§ **Instructions to follow**:
Keep only the lines from the start of the data through the line containing "## The edit", and output them exactly.
Input for this task: Begin
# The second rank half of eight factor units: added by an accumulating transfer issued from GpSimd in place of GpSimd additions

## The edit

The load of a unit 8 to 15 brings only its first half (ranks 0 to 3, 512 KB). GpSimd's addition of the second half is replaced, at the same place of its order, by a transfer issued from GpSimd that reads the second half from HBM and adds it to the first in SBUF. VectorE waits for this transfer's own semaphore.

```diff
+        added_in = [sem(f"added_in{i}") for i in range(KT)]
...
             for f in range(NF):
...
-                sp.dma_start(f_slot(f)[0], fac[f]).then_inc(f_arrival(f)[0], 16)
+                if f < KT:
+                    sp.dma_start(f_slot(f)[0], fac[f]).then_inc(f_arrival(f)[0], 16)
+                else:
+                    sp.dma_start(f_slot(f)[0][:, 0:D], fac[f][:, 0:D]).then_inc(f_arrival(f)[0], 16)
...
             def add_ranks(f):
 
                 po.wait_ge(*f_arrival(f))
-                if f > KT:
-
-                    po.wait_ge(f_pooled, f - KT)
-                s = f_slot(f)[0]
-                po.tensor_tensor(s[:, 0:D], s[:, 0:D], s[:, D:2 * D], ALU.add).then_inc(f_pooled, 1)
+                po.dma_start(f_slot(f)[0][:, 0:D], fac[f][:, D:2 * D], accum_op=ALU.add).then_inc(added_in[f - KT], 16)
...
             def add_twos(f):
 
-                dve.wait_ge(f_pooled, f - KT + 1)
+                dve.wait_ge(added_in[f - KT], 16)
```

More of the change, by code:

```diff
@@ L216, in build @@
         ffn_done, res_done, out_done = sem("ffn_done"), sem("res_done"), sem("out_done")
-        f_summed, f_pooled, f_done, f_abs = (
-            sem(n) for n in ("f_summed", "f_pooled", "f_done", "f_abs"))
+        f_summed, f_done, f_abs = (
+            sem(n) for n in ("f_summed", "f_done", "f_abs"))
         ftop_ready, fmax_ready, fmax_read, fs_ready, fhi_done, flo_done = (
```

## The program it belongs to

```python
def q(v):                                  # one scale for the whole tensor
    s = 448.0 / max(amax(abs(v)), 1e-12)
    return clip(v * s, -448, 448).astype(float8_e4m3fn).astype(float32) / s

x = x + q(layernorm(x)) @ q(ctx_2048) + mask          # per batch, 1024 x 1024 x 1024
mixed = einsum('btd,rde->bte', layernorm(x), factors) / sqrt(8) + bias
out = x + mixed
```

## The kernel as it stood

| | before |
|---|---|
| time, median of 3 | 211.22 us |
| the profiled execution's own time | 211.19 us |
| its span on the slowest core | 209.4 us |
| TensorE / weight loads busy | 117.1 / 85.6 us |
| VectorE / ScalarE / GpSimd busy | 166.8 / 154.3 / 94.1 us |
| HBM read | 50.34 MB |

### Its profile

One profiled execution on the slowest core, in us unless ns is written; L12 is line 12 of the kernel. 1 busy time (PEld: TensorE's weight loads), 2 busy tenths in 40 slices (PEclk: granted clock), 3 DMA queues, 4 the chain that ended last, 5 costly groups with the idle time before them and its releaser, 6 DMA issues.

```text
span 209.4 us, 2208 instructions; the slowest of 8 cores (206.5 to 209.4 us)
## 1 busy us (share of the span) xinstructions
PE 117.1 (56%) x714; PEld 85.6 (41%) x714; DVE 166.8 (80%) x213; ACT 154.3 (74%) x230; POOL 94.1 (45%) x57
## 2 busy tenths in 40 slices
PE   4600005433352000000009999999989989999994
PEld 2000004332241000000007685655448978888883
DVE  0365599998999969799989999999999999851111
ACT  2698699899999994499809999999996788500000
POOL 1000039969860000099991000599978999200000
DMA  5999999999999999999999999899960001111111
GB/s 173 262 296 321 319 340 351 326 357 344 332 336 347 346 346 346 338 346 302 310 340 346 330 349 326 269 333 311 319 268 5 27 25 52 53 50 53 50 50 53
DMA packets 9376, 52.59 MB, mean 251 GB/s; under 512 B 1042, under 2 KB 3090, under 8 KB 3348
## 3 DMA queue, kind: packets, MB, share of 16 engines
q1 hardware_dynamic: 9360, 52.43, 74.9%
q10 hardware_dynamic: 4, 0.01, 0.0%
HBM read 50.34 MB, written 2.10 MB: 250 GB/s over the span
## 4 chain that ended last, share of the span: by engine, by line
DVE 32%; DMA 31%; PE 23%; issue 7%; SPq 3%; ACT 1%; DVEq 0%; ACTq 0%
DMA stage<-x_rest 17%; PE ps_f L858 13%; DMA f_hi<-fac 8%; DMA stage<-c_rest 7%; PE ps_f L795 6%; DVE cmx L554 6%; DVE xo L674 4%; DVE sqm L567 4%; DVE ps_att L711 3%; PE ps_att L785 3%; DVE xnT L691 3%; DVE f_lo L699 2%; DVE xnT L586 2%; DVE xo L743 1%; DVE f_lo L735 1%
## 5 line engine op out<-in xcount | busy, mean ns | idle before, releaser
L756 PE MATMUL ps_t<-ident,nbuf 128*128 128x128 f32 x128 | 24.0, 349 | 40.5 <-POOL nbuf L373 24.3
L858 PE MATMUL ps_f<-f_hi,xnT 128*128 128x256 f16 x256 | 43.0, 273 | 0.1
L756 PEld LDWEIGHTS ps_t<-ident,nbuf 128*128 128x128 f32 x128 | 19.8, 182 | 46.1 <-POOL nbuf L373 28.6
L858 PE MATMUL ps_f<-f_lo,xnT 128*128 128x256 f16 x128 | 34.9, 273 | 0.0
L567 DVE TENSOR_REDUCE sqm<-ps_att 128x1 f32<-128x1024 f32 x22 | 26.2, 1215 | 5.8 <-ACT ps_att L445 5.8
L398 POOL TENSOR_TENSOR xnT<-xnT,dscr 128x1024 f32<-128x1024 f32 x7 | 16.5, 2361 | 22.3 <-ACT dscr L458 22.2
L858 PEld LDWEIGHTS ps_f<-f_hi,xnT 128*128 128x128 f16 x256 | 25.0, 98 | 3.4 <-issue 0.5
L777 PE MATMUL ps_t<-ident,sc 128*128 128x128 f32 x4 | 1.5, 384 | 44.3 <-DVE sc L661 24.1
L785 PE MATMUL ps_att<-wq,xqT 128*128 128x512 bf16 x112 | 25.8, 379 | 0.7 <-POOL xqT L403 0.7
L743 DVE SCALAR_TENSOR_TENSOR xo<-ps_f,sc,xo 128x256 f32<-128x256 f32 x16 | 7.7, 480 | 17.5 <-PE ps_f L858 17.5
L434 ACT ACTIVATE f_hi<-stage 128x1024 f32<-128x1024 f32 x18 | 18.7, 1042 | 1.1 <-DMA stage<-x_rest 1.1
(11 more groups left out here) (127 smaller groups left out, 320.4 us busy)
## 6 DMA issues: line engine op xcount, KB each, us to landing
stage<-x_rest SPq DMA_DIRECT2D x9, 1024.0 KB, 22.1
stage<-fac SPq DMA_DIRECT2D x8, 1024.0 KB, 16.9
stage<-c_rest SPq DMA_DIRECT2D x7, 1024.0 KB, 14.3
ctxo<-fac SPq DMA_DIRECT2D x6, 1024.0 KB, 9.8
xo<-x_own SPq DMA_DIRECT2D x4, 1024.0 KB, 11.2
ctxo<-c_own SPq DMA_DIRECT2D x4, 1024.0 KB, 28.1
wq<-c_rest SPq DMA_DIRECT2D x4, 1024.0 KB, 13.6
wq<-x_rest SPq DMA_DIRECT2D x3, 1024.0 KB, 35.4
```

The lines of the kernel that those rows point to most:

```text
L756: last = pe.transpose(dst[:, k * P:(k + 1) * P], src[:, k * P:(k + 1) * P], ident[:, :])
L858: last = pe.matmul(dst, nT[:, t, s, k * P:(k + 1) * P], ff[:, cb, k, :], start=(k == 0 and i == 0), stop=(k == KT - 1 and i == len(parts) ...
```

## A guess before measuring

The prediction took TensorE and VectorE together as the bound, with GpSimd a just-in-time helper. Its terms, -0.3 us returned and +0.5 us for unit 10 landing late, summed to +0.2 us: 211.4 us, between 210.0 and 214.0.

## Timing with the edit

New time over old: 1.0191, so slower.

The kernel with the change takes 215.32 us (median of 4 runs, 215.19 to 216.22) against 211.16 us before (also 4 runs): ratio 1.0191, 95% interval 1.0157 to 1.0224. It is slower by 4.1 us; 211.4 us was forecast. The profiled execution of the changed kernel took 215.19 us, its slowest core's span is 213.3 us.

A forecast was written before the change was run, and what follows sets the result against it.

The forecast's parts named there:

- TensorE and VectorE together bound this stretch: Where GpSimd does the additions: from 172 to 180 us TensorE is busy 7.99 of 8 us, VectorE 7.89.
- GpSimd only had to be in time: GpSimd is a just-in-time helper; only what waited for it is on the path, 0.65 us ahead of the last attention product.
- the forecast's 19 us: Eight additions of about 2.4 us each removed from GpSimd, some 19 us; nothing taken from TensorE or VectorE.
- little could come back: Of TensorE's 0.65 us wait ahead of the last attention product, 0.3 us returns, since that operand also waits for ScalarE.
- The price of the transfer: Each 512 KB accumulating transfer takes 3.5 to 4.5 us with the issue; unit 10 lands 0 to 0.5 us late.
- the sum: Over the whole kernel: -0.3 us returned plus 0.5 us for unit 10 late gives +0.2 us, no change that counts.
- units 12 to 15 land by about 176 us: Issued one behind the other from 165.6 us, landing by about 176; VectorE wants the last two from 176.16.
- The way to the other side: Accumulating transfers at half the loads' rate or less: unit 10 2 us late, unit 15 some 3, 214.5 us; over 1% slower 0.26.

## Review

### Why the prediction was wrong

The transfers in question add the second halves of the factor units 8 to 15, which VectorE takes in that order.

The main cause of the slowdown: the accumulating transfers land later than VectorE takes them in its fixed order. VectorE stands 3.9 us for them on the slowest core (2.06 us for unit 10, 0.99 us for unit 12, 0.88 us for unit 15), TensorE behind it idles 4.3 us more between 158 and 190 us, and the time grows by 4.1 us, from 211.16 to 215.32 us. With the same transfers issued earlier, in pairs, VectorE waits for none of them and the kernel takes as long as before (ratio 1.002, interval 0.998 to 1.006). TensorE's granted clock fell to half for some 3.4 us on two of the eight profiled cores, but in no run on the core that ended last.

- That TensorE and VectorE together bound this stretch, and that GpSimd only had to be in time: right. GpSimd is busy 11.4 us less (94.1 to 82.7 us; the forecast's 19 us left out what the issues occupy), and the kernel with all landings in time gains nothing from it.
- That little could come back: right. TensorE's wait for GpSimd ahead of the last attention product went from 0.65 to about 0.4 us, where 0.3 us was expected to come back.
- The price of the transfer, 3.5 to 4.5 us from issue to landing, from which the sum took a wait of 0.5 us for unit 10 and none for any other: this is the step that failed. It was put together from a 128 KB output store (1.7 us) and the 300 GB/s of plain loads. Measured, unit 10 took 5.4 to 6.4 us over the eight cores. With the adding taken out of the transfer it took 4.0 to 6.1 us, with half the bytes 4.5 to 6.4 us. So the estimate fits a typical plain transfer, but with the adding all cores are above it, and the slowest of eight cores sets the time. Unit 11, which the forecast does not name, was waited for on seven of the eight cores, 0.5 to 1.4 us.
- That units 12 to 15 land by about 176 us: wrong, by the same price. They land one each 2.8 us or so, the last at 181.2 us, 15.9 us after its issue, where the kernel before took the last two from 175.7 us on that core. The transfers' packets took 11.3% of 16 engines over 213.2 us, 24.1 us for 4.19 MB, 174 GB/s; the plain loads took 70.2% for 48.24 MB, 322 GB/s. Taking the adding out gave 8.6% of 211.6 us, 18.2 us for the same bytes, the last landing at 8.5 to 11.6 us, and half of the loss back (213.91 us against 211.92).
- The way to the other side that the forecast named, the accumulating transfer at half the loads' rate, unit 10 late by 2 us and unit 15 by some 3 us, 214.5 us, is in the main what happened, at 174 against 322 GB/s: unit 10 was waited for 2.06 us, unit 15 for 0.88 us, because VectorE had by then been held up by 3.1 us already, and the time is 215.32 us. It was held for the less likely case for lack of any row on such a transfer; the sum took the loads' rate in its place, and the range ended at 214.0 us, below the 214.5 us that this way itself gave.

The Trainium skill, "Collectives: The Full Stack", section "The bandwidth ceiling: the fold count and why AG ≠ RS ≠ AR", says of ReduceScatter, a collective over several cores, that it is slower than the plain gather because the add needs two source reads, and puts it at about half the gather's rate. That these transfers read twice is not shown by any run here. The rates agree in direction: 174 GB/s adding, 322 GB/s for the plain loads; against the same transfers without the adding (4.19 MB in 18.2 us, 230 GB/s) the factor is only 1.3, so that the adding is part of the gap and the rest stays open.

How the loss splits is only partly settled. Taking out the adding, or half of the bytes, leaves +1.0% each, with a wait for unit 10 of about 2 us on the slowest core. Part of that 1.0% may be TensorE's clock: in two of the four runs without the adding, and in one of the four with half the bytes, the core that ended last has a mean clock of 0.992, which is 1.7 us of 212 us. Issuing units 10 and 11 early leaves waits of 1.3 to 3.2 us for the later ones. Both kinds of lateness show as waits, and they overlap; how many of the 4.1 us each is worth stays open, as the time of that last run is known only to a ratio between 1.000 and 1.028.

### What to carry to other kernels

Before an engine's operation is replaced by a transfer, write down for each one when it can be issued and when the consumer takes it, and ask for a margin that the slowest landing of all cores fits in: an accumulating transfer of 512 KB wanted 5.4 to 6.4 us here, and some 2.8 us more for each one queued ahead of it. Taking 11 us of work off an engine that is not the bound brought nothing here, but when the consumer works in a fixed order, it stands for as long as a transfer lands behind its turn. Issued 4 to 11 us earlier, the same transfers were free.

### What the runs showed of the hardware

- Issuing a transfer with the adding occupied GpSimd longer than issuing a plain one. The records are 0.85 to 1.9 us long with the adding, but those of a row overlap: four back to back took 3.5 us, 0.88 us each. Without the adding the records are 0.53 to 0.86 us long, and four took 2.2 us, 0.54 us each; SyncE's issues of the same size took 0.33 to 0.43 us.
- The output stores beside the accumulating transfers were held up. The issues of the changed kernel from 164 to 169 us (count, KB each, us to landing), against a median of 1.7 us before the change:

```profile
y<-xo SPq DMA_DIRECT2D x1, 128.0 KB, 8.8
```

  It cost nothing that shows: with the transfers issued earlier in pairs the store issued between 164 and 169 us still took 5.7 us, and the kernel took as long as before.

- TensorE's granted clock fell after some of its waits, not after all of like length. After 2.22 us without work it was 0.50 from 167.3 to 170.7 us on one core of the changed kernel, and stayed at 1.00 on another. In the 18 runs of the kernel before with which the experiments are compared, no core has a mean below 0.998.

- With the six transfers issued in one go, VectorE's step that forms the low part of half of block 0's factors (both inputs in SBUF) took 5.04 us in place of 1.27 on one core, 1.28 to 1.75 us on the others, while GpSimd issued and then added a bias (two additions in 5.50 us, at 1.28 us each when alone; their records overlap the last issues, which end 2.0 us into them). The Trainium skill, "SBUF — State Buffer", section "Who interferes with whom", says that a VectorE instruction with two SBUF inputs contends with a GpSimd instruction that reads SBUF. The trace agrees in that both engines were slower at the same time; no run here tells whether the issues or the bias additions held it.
Input for this task: End
§ **Exercise response**:
# The second rank half of eight factor units: added by an accumulating transfer issued from GpSimd in place of GpSimd additions

## The edit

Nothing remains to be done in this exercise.